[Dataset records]
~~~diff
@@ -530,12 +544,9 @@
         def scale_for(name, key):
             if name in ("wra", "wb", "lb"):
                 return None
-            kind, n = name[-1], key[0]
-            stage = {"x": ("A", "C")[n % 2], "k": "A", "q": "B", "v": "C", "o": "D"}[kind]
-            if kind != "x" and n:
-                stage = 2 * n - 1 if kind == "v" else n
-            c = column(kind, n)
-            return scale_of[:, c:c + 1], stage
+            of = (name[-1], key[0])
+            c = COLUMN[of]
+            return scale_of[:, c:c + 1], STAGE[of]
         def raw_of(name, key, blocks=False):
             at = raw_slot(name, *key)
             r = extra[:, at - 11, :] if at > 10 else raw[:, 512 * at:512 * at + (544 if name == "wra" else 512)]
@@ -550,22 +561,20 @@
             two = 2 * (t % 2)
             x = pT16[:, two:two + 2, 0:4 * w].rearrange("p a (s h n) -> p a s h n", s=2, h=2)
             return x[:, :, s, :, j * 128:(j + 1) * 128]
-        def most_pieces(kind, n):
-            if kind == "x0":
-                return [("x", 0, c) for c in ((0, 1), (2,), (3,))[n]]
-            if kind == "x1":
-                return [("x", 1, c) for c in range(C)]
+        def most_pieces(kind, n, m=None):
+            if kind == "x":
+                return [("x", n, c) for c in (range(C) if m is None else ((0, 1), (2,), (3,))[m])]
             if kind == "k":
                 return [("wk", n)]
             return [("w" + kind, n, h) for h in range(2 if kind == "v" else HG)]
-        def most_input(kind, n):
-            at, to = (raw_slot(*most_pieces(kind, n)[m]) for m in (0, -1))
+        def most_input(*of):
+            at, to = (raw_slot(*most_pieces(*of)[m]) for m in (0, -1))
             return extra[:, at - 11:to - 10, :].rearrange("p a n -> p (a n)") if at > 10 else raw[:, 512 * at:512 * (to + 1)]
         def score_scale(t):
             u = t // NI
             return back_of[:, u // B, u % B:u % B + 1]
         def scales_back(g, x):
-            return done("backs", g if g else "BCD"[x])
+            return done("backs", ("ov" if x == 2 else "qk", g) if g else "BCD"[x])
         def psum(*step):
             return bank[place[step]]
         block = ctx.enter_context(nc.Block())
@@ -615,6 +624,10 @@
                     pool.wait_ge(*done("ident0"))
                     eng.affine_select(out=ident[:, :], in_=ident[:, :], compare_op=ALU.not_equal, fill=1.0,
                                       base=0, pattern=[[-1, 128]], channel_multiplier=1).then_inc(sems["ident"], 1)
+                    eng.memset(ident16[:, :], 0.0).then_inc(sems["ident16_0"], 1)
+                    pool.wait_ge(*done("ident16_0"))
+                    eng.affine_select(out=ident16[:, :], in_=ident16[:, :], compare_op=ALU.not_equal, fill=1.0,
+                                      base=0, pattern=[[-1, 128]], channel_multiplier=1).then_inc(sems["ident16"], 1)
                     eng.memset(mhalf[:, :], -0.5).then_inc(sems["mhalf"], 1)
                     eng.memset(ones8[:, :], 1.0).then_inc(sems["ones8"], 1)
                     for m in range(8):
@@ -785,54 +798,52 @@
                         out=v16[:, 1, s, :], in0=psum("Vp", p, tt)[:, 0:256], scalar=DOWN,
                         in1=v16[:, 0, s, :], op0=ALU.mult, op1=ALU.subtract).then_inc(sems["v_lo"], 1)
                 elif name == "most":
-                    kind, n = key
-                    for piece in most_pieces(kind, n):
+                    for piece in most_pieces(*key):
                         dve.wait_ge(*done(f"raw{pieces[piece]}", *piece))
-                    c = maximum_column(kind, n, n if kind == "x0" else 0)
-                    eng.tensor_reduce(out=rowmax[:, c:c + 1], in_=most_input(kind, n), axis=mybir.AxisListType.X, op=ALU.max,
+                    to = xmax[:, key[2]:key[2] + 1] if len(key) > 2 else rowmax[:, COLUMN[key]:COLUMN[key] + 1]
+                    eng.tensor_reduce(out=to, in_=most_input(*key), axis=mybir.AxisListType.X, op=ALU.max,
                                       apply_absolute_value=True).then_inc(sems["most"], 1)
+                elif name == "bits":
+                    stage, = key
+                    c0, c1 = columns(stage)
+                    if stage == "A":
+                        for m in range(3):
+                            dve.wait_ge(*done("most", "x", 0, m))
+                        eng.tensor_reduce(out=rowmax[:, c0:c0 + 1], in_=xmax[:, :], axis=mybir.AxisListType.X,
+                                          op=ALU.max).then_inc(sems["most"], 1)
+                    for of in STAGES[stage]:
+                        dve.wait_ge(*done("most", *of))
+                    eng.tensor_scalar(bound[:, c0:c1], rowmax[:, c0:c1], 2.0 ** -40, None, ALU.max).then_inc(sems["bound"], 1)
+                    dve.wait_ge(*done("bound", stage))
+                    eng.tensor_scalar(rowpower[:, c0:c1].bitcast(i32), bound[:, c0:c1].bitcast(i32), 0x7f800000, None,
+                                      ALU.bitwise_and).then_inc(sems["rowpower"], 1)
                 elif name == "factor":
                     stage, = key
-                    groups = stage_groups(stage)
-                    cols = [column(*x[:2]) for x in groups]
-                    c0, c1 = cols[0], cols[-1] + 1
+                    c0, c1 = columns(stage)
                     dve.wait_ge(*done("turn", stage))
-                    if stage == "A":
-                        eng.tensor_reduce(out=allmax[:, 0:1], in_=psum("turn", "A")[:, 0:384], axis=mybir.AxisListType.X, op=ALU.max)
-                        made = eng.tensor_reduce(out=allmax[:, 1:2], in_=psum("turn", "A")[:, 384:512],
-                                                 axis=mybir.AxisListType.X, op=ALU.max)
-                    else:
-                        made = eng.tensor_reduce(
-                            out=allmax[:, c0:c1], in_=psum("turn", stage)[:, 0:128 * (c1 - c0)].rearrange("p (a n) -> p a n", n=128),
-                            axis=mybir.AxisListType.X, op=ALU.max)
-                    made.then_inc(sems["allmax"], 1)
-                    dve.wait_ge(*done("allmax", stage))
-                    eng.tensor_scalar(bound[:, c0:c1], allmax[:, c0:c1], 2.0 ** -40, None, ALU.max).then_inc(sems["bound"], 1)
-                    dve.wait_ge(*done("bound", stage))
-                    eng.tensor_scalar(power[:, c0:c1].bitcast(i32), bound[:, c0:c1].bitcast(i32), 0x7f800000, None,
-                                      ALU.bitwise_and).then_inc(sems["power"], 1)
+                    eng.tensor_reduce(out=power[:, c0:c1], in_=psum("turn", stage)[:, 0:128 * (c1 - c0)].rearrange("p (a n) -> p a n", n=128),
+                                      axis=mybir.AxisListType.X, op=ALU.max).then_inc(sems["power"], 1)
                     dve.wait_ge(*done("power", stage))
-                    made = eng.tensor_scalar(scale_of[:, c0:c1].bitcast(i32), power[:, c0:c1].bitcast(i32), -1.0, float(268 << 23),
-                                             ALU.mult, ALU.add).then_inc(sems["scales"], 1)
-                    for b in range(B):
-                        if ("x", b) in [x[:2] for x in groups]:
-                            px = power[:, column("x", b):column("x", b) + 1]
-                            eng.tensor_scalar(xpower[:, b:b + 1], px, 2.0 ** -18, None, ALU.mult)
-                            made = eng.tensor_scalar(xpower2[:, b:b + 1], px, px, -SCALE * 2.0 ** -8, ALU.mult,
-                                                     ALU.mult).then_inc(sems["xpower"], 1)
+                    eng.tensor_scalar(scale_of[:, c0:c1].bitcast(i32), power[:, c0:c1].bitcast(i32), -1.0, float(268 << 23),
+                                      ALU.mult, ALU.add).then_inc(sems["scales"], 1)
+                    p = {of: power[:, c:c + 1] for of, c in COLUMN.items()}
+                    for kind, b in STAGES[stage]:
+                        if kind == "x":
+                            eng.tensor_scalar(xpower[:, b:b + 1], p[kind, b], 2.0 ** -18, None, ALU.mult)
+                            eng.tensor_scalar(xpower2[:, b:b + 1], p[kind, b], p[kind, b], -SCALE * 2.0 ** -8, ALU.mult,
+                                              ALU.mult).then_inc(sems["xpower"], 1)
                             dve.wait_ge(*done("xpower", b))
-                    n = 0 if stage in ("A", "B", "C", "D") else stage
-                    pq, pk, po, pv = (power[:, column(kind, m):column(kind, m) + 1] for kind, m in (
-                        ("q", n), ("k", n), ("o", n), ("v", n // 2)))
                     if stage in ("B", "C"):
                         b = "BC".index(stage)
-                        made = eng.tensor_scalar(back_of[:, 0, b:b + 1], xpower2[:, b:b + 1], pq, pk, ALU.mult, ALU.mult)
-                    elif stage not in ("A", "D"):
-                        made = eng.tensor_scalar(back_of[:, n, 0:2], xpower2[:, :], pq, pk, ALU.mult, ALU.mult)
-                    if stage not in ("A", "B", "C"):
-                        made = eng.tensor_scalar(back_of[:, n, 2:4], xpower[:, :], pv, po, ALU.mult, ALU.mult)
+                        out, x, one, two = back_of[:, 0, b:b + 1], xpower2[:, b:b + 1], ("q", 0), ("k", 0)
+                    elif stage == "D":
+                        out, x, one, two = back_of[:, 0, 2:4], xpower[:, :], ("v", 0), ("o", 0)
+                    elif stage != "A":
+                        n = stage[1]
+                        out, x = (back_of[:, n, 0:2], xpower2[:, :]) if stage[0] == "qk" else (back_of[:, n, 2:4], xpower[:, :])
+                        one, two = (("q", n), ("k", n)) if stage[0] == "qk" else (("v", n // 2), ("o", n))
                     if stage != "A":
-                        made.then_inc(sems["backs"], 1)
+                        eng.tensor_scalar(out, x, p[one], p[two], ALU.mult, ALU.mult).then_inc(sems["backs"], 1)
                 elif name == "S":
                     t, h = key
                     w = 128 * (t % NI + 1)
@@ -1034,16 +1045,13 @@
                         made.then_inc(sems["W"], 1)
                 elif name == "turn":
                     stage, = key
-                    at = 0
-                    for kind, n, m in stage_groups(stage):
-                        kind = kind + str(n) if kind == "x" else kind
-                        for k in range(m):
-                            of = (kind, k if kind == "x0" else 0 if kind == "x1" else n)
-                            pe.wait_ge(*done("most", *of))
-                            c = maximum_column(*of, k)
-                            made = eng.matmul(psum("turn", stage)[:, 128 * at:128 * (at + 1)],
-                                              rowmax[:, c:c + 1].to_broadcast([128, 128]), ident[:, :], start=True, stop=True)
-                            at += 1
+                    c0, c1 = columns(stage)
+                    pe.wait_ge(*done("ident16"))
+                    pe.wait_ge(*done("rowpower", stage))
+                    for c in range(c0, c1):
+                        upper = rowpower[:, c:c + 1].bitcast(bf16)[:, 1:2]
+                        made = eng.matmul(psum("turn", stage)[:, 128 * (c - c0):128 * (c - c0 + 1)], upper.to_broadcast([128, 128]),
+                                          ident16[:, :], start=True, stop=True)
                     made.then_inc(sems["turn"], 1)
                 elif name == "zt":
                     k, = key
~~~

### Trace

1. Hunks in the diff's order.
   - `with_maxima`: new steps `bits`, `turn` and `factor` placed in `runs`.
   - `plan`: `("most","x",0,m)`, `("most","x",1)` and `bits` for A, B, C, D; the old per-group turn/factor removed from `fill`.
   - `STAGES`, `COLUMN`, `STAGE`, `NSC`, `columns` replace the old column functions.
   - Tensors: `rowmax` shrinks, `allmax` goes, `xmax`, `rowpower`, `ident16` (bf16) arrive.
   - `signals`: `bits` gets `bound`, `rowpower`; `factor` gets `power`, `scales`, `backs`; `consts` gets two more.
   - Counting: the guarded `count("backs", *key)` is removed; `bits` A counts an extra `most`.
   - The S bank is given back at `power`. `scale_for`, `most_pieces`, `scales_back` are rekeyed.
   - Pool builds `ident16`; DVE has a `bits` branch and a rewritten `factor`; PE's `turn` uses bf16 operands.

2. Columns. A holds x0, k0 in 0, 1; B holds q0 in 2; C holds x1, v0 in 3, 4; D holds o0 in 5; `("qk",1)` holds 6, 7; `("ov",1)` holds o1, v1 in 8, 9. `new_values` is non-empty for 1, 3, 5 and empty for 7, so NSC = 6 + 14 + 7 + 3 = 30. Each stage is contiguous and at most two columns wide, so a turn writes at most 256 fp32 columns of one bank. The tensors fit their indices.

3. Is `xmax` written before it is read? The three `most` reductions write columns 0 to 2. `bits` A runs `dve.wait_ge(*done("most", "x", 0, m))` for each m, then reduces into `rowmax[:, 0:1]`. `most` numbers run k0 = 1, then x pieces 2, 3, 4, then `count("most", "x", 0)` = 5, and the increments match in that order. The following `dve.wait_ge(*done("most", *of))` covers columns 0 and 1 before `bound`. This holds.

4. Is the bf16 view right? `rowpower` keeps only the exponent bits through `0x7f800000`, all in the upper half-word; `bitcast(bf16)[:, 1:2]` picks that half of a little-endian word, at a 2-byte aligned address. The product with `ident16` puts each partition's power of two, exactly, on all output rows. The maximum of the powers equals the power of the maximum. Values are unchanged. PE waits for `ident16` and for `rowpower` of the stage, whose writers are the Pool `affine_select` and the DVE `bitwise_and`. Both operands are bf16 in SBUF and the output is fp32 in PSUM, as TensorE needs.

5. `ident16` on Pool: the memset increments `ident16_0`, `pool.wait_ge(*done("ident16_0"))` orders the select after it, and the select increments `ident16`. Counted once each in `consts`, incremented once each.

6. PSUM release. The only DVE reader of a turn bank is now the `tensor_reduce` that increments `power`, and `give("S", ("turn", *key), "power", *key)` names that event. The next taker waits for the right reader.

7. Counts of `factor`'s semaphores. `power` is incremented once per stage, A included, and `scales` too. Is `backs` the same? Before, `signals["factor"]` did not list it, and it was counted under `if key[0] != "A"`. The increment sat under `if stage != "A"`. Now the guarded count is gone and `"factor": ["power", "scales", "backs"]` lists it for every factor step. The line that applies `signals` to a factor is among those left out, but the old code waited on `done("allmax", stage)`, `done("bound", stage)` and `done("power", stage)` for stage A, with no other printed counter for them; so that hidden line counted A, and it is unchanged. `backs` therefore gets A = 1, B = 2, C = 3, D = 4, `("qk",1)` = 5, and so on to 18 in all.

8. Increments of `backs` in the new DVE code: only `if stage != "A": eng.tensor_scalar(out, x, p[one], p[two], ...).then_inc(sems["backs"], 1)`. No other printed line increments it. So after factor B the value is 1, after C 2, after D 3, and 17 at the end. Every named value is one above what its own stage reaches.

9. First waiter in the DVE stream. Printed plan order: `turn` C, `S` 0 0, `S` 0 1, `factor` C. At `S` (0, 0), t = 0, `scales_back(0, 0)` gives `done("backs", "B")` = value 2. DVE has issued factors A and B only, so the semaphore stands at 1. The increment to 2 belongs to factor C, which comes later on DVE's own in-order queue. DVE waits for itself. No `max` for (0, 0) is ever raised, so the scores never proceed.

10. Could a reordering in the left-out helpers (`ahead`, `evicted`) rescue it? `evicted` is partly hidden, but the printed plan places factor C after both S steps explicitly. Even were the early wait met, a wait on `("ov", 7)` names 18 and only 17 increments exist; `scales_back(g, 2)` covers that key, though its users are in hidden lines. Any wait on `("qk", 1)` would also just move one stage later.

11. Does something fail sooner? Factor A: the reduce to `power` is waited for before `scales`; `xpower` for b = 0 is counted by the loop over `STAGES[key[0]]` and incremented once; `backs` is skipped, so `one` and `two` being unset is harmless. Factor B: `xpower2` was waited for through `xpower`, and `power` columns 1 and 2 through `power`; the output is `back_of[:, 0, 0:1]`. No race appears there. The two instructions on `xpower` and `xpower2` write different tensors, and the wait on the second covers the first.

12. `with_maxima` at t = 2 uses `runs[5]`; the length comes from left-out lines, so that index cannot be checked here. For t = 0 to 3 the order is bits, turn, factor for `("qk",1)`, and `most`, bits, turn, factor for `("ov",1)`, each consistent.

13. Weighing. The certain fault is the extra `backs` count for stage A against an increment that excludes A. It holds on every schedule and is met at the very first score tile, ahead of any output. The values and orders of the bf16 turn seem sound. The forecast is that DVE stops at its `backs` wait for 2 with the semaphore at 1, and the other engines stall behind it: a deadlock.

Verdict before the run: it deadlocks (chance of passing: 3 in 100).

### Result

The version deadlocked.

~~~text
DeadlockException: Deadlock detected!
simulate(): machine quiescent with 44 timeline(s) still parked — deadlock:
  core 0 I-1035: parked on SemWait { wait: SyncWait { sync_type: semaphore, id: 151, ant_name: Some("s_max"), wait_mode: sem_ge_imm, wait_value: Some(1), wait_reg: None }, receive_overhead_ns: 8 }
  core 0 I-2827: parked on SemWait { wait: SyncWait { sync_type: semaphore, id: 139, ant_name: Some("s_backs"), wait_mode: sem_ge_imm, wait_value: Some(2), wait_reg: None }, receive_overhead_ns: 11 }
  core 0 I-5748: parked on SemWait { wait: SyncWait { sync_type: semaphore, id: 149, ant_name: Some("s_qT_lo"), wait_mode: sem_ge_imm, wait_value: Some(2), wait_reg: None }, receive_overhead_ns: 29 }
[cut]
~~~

◆ Your objective: What is needed is the number of lines in the entries that contain the word "consts", written alone.

◆ Answer for the task: 2